Niels Borch Jensen, Berlin
As well as printmaking, Danish artist Per Kirkeby’s (b. 1938) oeuvre includes painting, sculpture, architecture, writing (poetry, essays, and travel books), and performance. Kirkeby studied arctic geology in Copenhagen; he gained a Masters degree in 1964, by which time he was already a member of Eks-Skolen, an experimental art school consisting of committed avant-gardists grouped around the artist Poul Gernes. Watercolors and drawings—made on geology field trips—attested to an interest in visualizing nature partly through a geological lens that continues today in the monotypes and etchings on view in this exhibition. A retrospective of Kirkeby’s work was held at the Louisiana Museum of Art, Denmark, and Tate Modern, London in 2008 and 2009, respectively.
Two years after a stroke resulting from a fall down stairs at home in 2013 Kirkeby declared an end to his career as a painter—though not as an artist working with printmaking. The injury had left him unable to see colors or orient himself in the large canvases that had been typical throughout his career, or to recognize faces, even his wife’s. He fought against the “defects to his vision,” as he put it, and resumed work “as the artist he is now.”
In this exhibition are Kirkeby’s most recent etchings and monotypes, continuing a collaboration with Niels Borch Jensen Editions that began in 1979. It was at this print workshop that Kirkeby experimented, during the 1980s, with large-format and color printing as well as monotypes.

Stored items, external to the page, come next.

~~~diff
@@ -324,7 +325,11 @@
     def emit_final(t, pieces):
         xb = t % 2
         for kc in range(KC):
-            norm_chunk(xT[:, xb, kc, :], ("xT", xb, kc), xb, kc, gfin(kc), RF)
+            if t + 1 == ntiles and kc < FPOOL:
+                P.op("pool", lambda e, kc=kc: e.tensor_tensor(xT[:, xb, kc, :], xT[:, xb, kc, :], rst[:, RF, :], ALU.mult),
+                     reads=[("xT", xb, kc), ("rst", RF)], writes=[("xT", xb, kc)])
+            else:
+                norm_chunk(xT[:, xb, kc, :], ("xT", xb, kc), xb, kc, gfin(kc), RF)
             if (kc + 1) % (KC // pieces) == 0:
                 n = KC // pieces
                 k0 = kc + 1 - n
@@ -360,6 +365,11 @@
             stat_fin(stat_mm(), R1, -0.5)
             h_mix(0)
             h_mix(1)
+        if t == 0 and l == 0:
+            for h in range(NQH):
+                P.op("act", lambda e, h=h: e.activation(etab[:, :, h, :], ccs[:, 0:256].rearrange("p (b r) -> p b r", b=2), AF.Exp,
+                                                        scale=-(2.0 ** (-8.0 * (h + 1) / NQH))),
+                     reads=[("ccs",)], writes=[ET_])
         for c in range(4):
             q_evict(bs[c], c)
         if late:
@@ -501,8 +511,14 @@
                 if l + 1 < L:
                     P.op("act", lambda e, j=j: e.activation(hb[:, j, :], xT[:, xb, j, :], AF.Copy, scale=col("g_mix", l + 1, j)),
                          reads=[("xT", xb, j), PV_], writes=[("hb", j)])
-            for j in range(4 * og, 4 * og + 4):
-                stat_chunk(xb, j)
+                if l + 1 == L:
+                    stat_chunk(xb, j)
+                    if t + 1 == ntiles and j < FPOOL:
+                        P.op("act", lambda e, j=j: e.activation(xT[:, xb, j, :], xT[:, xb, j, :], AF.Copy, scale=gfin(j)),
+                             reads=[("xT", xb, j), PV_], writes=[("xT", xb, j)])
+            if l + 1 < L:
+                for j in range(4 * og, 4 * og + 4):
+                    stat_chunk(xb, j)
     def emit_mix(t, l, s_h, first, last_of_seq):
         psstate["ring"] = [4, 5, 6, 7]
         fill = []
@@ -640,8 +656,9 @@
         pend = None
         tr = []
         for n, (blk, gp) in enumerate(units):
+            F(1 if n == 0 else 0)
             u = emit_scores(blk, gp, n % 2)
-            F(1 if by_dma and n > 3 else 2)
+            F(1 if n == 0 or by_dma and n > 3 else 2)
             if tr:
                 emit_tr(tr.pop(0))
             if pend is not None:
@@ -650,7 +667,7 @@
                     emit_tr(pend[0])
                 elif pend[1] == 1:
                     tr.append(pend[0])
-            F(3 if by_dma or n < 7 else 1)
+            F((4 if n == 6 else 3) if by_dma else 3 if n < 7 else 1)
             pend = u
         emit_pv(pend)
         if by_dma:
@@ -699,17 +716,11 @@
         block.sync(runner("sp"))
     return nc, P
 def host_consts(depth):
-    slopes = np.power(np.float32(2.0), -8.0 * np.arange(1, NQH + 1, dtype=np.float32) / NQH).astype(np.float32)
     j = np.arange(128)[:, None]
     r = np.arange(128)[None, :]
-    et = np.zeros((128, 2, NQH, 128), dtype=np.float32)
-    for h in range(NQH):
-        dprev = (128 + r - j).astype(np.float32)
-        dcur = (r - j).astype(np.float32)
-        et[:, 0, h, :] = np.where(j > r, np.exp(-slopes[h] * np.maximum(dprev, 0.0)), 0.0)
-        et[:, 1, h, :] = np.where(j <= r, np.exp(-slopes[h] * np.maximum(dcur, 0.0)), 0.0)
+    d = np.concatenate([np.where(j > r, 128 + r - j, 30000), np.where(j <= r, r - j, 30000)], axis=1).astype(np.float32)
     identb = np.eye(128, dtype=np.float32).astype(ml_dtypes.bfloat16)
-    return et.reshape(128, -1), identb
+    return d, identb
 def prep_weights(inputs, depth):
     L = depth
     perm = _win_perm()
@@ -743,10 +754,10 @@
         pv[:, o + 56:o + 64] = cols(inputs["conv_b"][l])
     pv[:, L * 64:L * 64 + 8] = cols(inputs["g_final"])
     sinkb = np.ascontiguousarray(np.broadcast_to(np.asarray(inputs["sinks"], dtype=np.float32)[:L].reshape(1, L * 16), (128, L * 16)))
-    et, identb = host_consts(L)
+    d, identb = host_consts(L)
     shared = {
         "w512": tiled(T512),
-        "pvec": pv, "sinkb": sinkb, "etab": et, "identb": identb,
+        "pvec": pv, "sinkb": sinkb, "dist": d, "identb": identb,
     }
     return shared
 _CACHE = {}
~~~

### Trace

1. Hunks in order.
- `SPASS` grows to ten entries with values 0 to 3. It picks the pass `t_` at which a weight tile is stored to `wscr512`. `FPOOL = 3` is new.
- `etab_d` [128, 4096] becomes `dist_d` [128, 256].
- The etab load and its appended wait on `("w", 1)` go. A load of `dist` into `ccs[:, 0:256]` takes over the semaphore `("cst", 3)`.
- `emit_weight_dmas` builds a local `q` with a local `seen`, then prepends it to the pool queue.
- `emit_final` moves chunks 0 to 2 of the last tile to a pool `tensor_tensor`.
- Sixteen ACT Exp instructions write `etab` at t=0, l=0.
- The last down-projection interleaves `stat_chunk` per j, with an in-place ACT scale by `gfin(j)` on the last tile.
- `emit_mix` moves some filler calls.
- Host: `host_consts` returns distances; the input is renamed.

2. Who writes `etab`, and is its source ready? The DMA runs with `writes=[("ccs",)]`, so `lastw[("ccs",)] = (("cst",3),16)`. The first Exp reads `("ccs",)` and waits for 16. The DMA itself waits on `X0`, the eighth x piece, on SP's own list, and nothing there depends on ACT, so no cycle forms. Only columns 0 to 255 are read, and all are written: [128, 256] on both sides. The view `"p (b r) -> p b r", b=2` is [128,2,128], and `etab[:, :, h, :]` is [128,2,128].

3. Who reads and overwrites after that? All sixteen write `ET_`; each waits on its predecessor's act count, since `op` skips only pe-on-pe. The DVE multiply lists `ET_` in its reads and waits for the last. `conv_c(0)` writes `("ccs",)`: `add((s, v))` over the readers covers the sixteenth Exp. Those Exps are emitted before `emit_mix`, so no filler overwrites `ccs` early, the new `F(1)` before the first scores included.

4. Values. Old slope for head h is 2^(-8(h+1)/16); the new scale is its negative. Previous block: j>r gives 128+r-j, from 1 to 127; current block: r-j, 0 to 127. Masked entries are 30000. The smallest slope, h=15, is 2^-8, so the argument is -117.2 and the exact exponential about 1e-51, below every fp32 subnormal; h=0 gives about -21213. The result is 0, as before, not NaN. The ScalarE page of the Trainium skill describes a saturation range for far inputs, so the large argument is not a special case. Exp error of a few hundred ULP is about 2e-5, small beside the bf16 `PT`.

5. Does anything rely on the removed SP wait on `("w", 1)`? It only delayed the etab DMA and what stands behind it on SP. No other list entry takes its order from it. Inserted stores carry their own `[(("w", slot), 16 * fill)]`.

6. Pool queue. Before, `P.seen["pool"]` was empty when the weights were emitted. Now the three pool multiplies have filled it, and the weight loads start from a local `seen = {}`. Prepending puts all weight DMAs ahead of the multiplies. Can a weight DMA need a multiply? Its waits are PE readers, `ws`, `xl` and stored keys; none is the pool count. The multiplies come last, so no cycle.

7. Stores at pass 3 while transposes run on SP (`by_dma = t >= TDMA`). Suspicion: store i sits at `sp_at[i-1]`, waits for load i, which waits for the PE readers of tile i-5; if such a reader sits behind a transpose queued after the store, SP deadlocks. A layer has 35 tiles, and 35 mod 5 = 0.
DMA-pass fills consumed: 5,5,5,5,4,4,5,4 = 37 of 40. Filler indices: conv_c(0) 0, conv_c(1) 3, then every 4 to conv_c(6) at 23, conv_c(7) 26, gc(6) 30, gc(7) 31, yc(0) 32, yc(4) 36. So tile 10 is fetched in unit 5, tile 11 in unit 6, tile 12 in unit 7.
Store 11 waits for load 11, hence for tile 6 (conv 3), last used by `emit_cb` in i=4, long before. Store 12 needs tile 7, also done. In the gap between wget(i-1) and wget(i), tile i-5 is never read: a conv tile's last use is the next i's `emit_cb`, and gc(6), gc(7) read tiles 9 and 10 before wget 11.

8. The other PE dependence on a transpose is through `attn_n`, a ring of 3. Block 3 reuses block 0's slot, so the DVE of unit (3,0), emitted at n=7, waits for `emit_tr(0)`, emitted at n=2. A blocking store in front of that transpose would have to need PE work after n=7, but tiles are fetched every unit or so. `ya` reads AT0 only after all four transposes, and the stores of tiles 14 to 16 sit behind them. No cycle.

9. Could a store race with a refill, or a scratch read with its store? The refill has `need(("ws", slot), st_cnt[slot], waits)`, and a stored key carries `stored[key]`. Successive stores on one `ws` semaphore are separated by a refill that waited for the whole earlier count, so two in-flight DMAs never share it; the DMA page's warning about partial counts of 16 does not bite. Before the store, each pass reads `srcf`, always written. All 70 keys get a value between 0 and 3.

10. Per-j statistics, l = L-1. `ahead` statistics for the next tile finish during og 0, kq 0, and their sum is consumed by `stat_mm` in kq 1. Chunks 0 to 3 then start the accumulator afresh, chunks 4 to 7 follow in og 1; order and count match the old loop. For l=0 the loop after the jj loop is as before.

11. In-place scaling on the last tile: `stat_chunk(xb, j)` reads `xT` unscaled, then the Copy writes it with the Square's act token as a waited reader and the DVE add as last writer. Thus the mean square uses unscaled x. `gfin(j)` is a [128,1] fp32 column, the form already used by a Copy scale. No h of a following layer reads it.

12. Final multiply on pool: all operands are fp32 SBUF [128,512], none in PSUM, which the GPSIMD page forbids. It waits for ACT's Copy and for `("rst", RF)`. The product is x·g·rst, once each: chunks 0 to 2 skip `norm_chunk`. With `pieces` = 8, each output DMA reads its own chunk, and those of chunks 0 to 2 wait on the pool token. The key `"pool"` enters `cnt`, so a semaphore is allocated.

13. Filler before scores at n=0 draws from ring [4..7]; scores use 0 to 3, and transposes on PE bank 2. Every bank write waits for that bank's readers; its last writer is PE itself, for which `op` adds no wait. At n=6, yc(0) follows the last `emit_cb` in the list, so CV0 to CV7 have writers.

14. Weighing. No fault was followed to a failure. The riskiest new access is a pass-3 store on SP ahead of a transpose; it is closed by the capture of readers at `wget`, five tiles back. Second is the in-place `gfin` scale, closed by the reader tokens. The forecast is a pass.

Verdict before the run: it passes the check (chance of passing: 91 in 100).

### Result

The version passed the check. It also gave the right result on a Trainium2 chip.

Kirkeby’s graphic production was equal, rather than secondary, to his painting—the two mediums in a productive dialogue. Monotypes are, by definition, unique works, but this doesn’t deter Kirkeby referring to them as “serial thinking.” Each monotype informs the next; as in other printing processes, he says that “I don’t see what I have created before the printing process is completed. To discover one’s own work is a remarkable experience.” On seeing these recent etchings and monotypes it is evident that the visual and conceptual back-and-forth between making, and seeing later printed results, is as productive, vital, and inventive, as it has ever been, the enquiry as keen.
Installations at the Niels Borch Jensen Gallery are usually exceptional, as this one proves to be. The space retains its original concrete walls and exposed concrete ribbed ceiling, with visible electrical channeling and strip lighting. The main partition wall contrasted, floating a couple of centimeters from a polished concrete floor, painted a cool mid-gray and positioned parallel to the street-facing second floor windows that run from one end of the gallery to the other. This wall, seen upon entering the gallery, displays six vertically paired etchings, flanking either side of two larger monotypes. The range of tone throughout the prints is remarkable for its evocation of light and of contractions and expansions of space—it suggests light levels intensifying or fading. The accretions of marks are layered or contiguous, in some cases like looking through liquid, in others like looking across a surface of different textures. Color is used sparingly and limited to yellows, greens, and browns. On the reverse of this main wall—painted in the same mid-gray—is an area used for flat files, above which are five framed etchings, each leaning on an angled section with a lower lip that supports the frame. The effect is like being able to handle the works oneself. The gray walls also enable a clearer understanding of the tones and contrasts in the prints themselves.
The exhibition is as compelling as one would expect from Kirkeby: it is extraordinary in its range and reflects the artist’s trajectory and concerns. Printing has not in any way become secondary to painting; graphic work was central to the artist, and it remains so here.